El paisaje —la selva— funciona aquí como un personaje más. Lombardi capta su densidad física y simbólica: la espesura desorienta, protege y obliga; el territorio que Aquiles conocía como coto de caza se transforma en una prisión. Al mismo tiempo, la geografía subraya la tensión entre pertenencia y desarraigo: el joven, formado por su padre en la selva, es condenado a sufrir la usurpación de su propio mundo. En esa dialéctica, Lombardi ubica la verdadera tragedia del protagonista: no la pérdida del cuerpo, sino la pérdida del sentido de pertenecer.
La narrativa apuesta por la contención: una fotografía cuidadosamente trabajada, una puesta en escena que evita subrayar moralmente las acciones, y secuencias que se sostienen por acumulación más que por golpes de efecto. Hay pasajes que estremecen por su brutalidad explícita —la irrupción en la aldea, la ejecución fría de una madre y su bebé—, pero el cineasta no explota el horror como espectáculo; lo presenta como un dato social y clínico, con la intención de mostrar la banalidad del mal cuando se convierte en rutina.
El guion, firmado por Lombardi junto a Augusto Cabada —guionista también de La boca del lobo, y con quien Lombardi vuelve a trabajar después de diez años—, condensa la novela sin pretender una traslación literal. Su apuesta es centrarse en el proceso de adoctrinamiento y en las consecuencias éticas sobre un sujeto que, por su origen, parecía ajeno a toda militancia.

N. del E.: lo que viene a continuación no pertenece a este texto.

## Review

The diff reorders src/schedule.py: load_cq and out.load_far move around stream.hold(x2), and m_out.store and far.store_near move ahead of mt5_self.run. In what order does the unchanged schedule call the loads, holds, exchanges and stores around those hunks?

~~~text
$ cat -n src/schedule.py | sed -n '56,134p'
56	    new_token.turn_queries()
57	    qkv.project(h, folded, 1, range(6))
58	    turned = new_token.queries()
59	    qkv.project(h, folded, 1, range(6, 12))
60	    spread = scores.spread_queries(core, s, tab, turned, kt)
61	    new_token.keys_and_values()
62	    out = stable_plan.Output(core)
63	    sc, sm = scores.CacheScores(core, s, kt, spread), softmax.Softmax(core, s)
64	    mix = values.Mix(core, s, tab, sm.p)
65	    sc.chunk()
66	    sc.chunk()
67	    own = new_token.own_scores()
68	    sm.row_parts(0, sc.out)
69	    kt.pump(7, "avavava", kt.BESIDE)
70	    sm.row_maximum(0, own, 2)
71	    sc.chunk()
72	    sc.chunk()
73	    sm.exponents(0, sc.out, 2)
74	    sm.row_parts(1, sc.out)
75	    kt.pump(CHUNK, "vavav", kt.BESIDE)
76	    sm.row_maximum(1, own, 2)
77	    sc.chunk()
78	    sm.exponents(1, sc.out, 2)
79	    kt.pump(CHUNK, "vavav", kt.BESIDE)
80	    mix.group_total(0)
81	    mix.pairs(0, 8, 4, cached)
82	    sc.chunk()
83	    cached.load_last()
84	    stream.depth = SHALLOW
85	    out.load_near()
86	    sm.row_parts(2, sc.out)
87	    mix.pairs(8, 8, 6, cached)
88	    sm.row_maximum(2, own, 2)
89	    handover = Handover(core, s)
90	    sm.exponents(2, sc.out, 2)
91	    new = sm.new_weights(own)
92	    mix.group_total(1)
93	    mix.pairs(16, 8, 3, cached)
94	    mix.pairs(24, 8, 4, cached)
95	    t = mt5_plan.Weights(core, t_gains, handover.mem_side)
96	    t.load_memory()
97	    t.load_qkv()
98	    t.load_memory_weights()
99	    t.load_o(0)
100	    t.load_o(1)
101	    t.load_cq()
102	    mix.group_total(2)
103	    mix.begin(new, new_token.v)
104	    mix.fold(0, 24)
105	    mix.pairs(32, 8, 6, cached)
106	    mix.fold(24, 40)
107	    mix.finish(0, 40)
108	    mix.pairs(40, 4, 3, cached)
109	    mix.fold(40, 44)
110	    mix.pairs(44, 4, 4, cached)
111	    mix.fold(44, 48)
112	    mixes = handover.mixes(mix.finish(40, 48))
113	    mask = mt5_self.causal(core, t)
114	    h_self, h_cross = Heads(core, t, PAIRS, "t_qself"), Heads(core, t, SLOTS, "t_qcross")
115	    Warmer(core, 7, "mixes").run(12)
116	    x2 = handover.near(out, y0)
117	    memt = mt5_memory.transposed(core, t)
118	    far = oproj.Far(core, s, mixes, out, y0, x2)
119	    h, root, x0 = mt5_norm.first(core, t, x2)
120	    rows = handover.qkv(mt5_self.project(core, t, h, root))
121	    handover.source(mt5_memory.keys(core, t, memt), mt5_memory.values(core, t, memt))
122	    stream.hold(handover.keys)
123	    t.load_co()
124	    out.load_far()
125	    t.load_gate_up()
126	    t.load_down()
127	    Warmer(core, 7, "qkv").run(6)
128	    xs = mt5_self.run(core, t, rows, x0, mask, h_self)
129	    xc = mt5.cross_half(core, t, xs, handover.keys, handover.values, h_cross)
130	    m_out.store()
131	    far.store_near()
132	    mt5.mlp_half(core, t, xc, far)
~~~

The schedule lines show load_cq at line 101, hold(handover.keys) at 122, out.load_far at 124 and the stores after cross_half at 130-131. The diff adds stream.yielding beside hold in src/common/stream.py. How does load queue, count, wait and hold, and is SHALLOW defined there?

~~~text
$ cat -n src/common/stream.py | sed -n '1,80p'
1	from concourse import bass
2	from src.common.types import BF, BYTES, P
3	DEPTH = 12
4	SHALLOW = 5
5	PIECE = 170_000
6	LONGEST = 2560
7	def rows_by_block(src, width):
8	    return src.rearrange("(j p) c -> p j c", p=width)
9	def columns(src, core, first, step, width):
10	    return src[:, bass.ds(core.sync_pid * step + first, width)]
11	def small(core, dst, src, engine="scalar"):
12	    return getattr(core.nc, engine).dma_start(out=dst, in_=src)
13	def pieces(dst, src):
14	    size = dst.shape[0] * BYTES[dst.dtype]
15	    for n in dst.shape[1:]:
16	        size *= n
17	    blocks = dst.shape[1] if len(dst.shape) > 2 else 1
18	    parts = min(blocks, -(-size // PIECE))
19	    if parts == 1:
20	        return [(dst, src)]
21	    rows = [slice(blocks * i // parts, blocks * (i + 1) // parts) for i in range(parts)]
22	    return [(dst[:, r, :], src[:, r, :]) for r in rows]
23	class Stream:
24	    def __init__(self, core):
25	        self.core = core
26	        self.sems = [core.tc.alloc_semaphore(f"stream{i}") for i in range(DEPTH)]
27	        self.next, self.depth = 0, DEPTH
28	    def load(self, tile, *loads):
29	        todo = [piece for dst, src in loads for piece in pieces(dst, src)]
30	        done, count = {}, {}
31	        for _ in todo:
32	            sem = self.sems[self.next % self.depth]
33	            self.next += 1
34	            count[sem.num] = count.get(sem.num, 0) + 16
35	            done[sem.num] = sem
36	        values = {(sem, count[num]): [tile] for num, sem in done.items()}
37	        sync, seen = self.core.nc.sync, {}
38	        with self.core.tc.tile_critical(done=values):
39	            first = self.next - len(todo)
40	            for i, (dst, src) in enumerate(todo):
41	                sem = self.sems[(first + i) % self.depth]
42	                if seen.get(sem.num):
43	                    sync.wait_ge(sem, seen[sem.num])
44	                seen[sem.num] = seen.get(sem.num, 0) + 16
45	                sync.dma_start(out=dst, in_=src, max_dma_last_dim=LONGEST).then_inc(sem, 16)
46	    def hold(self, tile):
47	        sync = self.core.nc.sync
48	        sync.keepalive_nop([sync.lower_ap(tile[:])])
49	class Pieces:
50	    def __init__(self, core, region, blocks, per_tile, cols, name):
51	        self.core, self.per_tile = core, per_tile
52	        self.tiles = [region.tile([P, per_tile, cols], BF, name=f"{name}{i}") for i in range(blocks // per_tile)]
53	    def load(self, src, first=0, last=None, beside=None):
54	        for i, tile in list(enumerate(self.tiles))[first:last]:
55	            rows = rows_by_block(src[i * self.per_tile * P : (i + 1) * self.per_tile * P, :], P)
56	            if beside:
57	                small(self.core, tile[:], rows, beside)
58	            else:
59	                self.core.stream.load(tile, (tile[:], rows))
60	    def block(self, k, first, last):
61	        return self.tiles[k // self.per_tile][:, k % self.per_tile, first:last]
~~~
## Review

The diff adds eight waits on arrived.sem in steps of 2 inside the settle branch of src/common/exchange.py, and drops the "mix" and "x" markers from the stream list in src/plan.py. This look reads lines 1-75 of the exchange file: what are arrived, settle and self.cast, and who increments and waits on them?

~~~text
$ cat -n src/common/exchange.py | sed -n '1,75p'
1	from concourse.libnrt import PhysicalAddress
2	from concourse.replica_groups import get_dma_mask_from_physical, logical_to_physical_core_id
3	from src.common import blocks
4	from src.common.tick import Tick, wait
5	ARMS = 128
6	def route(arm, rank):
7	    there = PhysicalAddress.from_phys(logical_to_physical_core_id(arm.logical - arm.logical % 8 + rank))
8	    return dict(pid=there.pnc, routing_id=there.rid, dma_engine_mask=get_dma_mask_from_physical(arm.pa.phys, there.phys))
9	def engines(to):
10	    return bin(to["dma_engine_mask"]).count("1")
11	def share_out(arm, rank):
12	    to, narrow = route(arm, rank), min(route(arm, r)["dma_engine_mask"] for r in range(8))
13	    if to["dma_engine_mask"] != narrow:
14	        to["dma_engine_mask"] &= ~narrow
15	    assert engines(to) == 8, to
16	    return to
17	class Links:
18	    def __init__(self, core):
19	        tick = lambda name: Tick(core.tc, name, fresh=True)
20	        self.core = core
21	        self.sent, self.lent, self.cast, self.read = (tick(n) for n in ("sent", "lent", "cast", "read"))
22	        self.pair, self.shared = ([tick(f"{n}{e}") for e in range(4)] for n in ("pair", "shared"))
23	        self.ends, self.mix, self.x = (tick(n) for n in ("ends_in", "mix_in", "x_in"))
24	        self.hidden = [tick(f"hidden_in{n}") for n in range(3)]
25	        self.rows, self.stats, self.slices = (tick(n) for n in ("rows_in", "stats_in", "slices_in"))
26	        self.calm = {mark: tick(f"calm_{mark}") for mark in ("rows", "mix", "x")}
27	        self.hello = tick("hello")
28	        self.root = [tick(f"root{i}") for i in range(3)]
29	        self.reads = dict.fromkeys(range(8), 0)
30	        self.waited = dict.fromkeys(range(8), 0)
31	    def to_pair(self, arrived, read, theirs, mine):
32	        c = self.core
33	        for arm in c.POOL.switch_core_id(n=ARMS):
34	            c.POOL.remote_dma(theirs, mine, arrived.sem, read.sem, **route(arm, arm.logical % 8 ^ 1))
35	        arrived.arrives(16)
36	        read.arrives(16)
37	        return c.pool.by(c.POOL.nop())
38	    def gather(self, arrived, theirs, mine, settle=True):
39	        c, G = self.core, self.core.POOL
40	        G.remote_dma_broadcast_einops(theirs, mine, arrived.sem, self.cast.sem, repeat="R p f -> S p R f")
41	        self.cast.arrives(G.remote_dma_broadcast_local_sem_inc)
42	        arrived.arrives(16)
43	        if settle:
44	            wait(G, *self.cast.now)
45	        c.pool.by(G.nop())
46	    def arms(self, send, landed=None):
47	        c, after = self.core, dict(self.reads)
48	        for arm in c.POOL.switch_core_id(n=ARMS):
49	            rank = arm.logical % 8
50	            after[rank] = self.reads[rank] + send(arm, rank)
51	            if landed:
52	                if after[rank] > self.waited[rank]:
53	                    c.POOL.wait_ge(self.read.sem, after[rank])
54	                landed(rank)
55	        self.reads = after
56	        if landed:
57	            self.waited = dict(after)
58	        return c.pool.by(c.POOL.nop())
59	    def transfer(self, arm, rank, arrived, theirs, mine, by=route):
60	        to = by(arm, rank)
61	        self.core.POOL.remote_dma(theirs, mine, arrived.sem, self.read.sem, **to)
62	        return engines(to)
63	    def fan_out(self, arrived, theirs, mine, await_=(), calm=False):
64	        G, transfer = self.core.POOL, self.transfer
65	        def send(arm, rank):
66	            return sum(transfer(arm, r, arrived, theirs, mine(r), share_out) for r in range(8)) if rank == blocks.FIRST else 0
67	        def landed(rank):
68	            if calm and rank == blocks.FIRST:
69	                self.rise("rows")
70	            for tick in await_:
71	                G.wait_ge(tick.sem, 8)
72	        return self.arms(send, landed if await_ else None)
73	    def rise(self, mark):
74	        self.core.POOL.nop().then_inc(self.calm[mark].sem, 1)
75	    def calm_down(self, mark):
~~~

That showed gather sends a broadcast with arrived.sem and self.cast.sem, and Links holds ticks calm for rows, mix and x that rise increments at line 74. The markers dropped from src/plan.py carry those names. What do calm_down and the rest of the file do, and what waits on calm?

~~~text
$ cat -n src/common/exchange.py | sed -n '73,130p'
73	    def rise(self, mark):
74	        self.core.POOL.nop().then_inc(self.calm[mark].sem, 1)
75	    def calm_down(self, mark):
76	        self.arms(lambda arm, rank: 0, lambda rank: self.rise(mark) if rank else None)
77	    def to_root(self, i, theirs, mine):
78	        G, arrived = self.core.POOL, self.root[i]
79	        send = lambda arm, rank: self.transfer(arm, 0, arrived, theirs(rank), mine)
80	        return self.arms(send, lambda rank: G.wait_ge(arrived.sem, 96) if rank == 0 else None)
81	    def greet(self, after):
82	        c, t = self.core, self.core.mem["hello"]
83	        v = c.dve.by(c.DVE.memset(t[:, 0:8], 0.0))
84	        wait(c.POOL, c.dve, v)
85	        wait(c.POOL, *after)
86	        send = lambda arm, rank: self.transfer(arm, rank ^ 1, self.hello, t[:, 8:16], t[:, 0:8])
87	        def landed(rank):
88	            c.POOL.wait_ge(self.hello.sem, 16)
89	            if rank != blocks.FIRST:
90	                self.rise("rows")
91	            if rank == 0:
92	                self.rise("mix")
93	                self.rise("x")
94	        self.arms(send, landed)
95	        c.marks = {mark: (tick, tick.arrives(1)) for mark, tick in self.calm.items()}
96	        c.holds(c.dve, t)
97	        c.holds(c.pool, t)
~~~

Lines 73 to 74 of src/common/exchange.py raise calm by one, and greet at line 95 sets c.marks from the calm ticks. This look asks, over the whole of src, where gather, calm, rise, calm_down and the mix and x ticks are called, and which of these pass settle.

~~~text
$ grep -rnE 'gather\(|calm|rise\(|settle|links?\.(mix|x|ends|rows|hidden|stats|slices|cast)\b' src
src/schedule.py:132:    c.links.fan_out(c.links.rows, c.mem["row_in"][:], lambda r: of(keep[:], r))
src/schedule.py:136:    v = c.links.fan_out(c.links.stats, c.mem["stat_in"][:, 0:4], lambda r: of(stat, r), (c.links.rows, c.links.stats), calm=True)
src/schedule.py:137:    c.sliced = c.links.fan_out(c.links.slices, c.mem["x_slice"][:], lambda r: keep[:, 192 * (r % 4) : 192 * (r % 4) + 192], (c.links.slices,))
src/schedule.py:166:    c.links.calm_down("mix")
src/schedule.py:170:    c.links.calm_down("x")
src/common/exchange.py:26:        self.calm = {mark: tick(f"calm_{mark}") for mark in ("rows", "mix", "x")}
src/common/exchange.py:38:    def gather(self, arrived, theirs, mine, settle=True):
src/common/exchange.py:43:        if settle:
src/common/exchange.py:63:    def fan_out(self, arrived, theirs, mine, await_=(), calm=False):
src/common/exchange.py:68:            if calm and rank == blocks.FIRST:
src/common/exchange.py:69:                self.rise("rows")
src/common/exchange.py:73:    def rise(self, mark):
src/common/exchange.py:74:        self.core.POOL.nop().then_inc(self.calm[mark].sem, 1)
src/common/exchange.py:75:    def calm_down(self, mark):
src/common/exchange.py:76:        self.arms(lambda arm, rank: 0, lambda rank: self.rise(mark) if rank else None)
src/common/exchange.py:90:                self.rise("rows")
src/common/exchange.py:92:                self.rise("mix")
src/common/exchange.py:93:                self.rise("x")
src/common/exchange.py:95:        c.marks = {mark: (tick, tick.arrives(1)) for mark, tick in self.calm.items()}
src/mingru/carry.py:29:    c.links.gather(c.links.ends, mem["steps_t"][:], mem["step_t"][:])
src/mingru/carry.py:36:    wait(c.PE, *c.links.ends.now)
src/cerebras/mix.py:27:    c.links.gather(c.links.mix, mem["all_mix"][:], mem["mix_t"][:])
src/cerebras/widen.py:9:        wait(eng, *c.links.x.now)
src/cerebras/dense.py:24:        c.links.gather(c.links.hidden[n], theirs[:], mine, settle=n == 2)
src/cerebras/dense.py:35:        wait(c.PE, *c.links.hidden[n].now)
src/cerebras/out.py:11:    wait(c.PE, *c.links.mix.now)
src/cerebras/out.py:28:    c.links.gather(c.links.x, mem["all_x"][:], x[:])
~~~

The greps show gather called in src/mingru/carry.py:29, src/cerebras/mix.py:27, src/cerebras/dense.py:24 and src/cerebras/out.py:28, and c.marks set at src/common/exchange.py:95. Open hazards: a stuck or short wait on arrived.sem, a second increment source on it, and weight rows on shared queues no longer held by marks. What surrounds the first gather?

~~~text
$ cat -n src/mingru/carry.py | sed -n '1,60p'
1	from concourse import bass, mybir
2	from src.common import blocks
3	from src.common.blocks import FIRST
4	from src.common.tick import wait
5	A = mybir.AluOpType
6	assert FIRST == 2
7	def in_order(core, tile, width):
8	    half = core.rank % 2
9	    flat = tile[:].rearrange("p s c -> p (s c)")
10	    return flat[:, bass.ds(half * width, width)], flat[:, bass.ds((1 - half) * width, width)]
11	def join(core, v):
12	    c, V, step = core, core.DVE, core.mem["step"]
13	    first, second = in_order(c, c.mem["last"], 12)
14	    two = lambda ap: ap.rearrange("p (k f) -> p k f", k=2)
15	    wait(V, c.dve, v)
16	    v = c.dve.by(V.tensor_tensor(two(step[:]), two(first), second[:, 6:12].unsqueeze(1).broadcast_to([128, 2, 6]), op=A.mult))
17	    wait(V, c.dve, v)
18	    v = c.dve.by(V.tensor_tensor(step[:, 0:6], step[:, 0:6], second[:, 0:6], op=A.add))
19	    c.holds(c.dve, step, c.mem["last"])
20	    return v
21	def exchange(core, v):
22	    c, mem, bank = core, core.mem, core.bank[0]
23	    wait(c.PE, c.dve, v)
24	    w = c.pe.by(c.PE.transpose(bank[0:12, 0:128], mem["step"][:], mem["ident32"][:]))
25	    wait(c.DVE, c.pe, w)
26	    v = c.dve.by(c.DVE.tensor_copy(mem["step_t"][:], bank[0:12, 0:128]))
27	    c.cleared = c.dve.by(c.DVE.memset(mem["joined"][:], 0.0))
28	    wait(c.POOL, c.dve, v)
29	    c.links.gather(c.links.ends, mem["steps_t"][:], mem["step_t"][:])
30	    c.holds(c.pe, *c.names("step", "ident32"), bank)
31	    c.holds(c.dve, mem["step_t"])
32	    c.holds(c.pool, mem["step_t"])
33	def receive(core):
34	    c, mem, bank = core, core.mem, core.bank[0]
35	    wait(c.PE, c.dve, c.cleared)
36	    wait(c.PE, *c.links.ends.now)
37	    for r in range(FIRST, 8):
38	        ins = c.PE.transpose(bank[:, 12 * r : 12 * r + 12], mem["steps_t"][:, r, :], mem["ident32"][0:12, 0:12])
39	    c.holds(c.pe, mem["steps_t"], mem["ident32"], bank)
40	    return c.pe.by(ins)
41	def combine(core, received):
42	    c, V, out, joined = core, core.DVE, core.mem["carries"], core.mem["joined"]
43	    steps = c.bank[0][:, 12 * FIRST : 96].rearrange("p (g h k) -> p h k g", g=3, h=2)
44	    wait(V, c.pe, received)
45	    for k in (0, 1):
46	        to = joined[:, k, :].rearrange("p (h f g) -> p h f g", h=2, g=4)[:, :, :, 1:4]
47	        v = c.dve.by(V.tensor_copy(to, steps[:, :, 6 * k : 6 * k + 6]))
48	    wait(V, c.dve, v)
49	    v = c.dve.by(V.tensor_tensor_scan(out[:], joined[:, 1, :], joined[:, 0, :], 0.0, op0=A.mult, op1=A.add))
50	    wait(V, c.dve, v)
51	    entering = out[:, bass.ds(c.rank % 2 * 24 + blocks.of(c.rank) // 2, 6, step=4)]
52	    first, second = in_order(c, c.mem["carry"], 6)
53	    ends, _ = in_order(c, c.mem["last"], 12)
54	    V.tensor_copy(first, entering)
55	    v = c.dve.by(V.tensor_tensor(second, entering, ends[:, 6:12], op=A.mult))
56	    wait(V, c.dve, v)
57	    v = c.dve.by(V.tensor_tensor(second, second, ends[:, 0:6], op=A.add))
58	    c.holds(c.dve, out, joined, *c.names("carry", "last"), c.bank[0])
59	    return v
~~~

Algunas figuras y episodios quedan fuera o comprimidos, lo que inevitablemente empobrece ciertos matices del testimonio original; sin embargo, esa condensación permite al filme mantener un pulso temático claro: el conflicto entre obedecer consignas y recuperar la libertad.
Una secuencia clave, ausente en la novela, es aquella en la que Aquiles llega a la ciudad y dialoga con un oficial del Ejército. En ella se resume el contrapunto entre La boca del lobo y El corazón del lobo: un reconocimiento de responsabilidades cruzadas y de heridas que no se curan con retóricas simples. Lombardi pone sus conclusiones en la boca del militar: la violencia dejó marcas en todos los bandos y la salida no pasa por la redención instantánea, sino por la lenta recomposición de los vínculos.
El corazón del lobo es un filme riguroso y sobrio que añade una pieza necesaria al mosaico de memorias sobre la violencia en el Perú. No todo en él es redondo —algunas aristas narrativas se resienten por los recortes al material de base—, pero sus mayores aciertos son mantener una mirada crítica y sin sentimentalismos, y apostar por la complejidad moral. Y en todos los aspectos, resulta muy superior a Tatuajes en la memoria (2024), la fallida película de Luis Llosa basada en una historia similar.